Su abuelo endureció el rostro, pero Pedro no iba a defender el negocio por el que Renato se había desvivido en detrimento de las necesidades emocionales de su familia.
–¿Y el pueblo? –preguntó Canton–. ¿No te importa la gente que trabaja en Alfonso Mills? Estamos hablando de varias generaciones. Amigos de tu madre, chicos con los que fuiste al colegio, sobrinos de Maria…
Pedro apretó la mandíbula. La fábrica había funcionado desde hacía siglos, comenzando como una simple desmotadora de algodón. Actualmente era un referente en el mercado algodonero, especializado en ropa de cama de primera calidad. Renato podía ser un tirano, pero había hecho que el negocio prosperara incluso en tiempos de crisis.
–No quiero hacerme cargo. Nunca he querido –se acercó a la ventana para mirar a lo lejos entre la lluvia. La tensión le agarrotaba el cuello.
Pero era la presencia de Paula lo que poco a poco iba adueñándose de su atención, a pesar de no estar hablando con ella. ¿Qué hacía allí? ¿Cuánto tiempo llevaba en la mansión? ¿Alguna vez en su vida había encontrado su lugar?

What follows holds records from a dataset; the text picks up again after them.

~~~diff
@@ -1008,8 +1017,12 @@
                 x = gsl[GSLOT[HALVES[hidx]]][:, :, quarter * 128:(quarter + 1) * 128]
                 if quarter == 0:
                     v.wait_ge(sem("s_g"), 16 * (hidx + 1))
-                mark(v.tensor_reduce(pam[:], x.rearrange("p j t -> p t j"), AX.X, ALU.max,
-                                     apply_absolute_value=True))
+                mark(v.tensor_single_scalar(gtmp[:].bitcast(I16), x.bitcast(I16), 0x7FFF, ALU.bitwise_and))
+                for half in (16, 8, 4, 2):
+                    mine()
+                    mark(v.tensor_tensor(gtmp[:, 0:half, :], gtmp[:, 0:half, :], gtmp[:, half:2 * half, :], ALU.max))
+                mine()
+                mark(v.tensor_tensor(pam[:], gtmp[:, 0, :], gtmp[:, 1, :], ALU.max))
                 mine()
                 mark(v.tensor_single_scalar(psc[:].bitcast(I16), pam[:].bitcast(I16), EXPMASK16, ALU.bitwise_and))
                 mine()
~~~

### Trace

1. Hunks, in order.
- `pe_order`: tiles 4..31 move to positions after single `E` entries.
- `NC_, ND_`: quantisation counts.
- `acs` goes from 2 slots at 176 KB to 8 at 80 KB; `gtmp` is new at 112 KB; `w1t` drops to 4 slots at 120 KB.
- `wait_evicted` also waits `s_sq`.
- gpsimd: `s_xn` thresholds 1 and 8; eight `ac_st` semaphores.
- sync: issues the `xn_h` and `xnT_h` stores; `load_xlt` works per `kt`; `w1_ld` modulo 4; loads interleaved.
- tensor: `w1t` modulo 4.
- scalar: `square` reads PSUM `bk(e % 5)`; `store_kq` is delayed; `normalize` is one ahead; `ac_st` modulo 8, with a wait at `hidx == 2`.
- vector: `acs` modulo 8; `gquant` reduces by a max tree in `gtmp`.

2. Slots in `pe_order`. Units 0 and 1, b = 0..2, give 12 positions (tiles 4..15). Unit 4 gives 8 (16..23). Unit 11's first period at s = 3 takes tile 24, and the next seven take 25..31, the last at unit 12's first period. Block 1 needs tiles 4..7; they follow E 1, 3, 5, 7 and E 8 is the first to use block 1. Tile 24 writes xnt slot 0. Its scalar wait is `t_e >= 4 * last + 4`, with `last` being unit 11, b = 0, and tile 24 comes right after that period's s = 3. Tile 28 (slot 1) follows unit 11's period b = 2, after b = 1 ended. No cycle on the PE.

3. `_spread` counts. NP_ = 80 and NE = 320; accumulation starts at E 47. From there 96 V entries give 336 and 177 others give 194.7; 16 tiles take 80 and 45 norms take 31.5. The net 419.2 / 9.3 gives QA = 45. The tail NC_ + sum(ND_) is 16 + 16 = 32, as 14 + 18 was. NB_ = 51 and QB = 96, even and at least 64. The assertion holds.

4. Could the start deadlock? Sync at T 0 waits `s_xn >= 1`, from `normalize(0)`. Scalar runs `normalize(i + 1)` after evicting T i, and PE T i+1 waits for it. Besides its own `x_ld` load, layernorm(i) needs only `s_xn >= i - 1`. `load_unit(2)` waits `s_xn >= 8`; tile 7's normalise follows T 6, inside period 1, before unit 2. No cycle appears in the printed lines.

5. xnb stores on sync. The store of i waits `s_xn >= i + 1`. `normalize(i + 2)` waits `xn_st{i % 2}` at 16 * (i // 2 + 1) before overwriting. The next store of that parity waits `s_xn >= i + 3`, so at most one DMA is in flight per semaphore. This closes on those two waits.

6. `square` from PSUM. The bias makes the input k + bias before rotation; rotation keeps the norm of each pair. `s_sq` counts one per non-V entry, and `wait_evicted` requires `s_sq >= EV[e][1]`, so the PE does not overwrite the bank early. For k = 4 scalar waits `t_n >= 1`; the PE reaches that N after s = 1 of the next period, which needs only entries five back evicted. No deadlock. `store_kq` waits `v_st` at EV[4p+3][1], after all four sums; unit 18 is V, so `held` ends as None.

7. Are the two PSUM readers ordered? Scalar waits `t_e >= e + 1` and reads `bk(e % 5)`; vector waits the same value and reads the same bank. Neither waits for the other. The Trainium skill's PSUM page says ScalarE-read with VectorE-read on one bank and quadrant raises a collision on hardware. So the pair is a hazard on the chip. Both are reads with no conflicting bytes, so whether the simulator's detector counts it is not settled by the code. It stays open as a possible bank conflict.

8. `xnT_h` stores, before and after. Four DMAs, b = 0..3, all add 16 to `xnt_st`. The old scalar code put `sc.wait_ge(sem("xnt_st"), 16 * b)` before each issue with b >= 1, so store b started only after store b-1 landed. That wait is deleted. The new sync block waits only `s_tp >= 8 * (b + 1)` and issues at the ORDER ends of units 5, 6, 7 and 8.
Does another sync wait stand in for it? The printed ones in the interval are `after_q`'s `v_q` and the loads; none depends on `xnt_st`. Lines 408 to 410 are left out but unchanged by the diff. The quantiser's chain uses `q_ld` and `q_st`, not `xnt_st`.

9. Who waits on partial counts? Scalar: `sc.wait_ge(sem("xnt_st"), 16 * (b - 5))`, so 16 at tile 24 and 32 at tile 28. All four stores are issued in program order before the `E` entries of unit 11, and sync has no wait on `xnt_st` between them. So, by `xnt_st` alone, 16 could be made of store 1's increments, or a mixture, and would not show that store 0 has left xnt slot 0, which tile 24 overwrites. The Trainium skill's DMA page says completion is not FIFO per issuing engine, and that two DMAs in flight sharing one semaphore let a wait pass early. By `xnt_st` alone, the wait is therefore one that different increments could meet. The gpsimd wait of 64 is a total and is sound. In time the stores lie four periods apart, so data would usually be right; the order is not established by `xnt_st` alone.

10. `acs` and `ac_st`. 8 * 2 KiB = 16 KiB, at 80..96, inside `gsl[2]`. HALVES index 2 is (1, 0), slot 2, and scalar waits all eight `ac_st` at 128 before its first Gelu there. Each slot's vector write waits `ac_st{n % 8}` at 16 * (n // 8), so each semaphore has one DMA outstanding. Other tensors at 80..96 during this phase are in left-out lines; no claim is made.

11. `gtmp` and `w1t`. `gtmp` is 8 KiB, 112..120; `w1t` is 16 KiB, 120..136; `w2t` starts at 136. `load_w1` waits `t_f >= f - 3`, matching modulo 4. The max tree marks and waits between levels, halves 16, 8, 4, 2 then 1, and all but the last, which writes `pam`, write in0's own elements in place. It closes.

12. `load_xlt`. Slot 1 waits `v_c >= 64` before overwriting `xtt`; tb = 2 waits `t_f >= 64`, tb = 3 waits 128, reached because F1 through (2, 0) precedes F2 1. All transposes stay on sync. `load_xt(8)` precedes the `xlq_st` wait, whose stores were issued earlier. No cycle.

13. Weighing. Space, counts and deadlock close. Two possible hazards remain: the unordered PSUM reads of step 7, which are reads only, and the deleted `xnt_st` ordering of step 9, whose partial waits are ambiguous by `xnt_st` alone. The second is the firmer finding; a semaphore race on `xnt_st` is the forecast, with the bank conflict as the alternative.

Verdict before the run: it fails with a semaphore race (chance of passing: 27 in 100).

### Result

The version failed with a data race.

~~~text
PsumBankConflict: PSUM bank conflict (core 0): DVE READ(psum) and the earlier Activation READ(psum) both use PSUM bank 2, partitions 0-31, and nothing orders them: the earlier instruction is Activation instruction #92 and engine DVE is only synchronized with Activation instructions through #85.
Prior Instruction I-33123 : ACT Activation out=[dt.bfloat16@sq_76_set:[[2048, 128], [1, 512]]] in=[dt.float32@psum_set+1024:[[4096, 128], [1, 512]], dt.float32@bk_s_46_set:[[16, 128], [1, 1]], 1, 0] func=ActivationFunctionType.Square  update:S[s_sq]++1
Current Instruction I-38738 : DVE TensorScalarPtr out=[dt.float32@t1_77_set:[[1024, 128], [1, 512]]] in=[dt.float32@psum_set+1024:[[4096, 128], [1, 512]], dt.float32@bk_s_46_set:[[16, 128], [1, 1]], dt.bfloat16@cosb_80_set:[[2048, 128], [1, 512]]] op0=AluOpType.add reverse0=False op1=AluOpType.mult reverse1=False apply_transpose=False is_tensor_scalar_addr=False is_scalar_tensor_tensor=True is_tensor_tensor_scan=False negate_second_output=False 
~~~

Una creciente emoción le incrementó la tensión de los músculos y le provocó dolor de cabeza.
–Sabías que esto acabaría pasando –le dijo a su abuelo–. Tendrías que haber vendido la fábrica o haberla dejado en manos de otra persona. En uno de mis hermanos.
–No es responsabilidad suya –insistió Renato–. Tú eres el primogénito y te corresponde a ti… Y ya va siendo hora de que aprendas cuál es tu lugar.
–El señor Alfonso quiere que la fábrica siga siendo una institución familiar que ofrezca empleo al pueblo –intervino Canton, como si pudiera intuir la furia que ardía en el interior de Pedro–. Los únicos compradores potenciales quieren derribarla y vender el terreno.
–Ah, el eterno nombre de los Alfonso –se burló Pedro–. ¿Habéis pensado ya en un monumento?
–Haré lo que tenga que hacer –dijo una voz cansada pero firme desde la cama–. Y tú también.
–¿Cómo piensas obligarme? Ya me fui de aquí una vez, y estaré encantado de volver a hacerlo.
–¿En serio? ¿Crees que sería lo mejor para tu madre? –preguntó Renato, pero no le dio tiempo a responder–. Me he pasado toda la vida trabajando para continuar el legado de mi padre. No voy a permitir que todo se eche a perder por tu culpa. Vas a cumplir con tu deber, te guste o no.
–De eso nada. Por lo que a mí respecta, el nombre de los Alfonso puede desaparecer para siempre.
–Sabía que reaccionarías así –dijo su abuelo con un suspiro–. Por eso tengo una oferta que no podrás rechazar.